Wayne Horne | 7/26/2017, 3:14 p.m.
Columnist Wayne Horne cautions the city to take a step back and proceed with caution before investing city funds in ...

whorne@thetimesweekly.com

Last week the Joliet City Council gave its Ok on an entrepreneurial project known as Startup Pavilion, Inc. doing business as Innovation Pavilion, Inc. The concept was presented as a public-private partnership. That’s the new buzzword for projects the private sector wants to accomplish but wants taxpayer dollars to subsidize. That doesn’t make it a questionable concept. It does give the public-sector (Joliet) room to contemplate the endgame over a longer period of time. I’ll come back to this further down the column.

Another project being considered for a public-private partnership in the Joliet area is the proposed bridge over the Des Plaines River that will connect Center-Point Intermodal with Interstate 80 via Houboldt Road. According to sources, the bridge appears to be moving closer to reality. Infrastructure projects like the one being proposed can be not only beneficial to Center-Point but also easy on the taxpayer’s wallet.

There is one side of the equation not always openly discussed and that is the aspect of who controls the structure once it is completed. There are numerous examples of the negative effects that occur when control of a project is ceded to the private-sector side of the deal. Two examples in metro Chicago are the privatization of parking meters and the Chicago Skyway. Public access to their use has become very expensive for the public that needs to use them.

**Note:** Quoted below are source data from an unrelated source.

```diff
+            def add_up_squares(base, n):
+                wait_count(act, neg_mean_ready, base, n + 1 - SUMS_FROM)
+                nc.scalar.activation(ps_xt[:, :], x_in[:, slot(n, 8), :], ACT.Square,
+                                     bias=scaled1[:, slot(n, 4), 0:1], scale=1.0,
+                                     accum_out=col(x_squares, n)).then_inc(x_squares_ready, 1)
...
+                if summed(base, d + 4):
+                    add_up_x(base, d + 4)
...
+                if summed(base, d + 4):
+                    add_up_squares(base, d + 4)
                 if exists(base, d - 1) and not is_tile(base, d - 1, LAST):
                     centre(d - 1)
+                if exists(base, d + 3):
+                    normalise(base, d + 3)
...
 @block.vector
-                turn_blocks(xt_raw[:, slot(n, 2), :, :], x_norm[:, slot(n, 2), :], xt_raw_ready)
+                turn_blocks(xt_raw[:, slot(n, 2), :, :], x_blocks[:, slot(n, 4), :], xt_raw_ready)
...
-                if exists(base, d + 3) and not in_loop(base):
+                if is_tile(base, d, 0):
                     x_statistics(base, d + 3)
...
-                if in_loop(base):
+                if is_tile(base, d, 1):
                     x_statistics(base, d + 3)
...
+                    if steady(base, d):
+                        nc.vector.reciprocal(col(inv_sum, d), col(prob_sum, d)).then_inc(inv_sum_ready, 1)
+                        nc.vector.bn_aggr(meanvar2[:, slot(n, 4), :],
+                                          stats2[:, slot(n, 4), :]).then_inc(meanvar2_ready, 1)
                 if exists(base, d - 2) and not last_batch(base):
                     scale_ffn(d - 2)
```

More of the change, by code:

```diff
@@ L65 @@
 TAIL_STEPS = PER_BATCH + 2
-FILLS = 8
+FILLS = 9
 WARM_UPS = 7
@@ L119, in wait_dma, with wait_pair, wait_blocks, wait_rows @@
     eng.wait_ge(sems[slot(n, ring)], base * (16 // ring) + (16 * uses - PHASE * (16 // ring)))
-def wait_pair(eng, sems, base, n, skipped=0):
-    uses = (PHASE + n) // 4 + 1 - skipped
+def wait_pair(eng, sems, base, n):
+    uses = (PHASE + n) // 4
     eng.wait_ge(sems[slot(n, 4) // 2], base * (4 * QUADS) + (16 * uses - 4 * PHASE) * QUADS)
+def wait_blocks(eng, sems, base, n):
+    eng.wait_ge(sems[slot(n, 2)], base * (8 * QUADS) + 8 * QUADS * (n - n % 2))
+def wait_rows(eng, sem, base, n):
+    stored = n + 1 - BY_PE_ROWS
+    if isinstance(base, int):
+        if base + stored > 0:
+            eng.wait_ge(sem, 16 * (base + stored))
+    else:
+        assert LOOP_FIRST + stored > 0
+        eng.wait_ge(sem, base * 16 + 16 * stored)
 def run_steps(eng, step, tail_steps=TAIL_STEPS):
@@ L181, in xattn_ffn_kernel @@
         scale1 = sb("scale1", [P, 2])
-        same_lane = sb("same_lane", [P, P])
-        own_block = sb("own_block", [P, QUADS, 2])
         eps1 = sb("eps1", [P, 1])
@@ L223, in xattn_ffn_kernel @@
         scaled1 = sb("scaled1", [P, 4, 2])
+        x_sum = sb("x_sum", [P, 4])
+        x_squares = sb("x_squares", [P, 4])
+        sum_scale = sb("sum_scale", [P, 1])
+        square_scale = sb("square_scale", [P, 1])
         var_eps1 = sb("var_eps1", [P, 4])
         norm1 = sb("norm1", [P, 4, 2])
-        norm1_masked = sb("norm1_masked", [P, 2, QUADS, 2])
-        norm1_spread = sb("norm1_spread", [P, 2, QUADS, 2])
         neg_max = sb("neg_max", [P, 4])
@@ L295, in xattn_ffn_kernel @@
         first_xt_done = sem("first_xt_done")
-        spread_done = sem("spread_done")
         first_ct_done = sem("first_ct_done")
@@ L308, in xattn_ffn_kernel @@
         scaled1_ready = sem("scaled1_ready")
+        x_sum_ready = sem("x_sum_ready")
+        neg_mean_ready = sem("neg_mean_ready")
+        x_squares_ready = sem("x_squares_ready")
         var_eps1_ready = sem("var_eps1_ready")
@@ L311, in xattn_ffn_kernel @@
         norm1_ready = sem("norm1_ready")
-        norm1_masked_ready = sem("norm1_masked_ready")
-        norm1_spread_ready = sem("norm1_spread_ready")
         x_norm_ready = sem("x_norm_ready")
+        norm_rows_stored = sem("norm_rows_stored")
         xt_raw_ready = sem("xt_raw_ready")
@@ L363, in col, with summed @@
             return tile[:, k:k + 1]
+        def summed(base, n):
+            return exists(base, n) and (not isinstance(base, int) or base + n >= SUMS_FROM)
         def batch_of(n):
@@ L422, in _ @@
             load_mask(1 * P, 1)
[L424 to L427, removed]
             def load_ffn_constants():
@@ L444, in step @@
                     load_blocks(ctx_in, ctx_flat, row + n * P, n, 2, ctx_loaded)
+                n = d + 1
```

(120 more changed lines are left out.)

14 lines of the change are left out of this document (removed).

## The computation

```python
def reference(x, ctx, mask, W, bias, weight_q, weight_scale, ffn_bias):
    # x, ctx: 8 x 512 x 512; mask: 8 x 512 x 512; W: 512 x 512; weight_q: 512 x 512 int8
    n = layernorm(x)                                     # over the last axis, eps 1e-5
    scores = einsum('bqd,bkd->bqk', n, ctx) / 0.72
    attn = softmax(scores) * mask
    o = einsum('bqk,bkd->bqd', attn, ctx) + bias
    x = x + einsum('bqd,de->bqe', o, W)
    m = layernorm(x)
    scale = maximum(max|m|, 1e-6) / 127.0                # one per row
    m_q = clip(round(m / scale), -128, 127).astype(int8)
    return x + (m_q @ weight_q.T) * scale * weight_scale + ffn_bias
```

The bottom line here is the long view needs to be considered before public money, i.e. taxes, is committed. Consider the two past projects that have drained Joliet tax dollars because the long-term costs were not considered prior to committing the dollars. Evergreen Terrace housing complex will cost the city of Joliet far into the future for maintenance and capital improvements. Sometime in the future the city becomes responsible for operating the complex along with all the associated costs. We have already forked over more than $10 million for Evergreen and have yet to get the keys to the place.

Another example of long term costs with very little expected return on investment is the not-yet-renamed baseball park, formerly known as Silver Cross Field. It’s actually still called that, but now it’s a freebie for Silver Cross Hospital in New Lenox. The City is set to begin installing artificial turf at the end of the Joliet Slammers season. That cost is $1.2 million. The Slammers pay less than $80,000 rent annually.

Attendance at Slammers games this year is below last year’s. The weather has probably been a factor in attracting fans so far. Even with the All-Star game played in the stadium this year, projected fan attendance based on the remaining games is about 83,000. Meanwhile, a few miles up the road at Boomer Stadium in Schaumburg, attendance to date this year is 108,324 with 16 games left.

Coming back to the latest public-private partnership, Innovation Pavilion, Inc., the city council committed to an investment of $200,000 when and if the project is actually started in Joliet. That’s a good agreement since no tax funds are paid until the project is up and ready to go. Another project the Innovation Pavilion is working on in Olathe, KS sounds similar to the proposed project in Joliet. The request for funds there is $70,000. Olathe is a similar size city to Joliet about 20 miles southwest of Kansas City, MO. According to CEO Vic Ahmed, Joliet was one of six communities, out of 40 solicited, that responded to his request for the opportunity to submit a presentation of the project.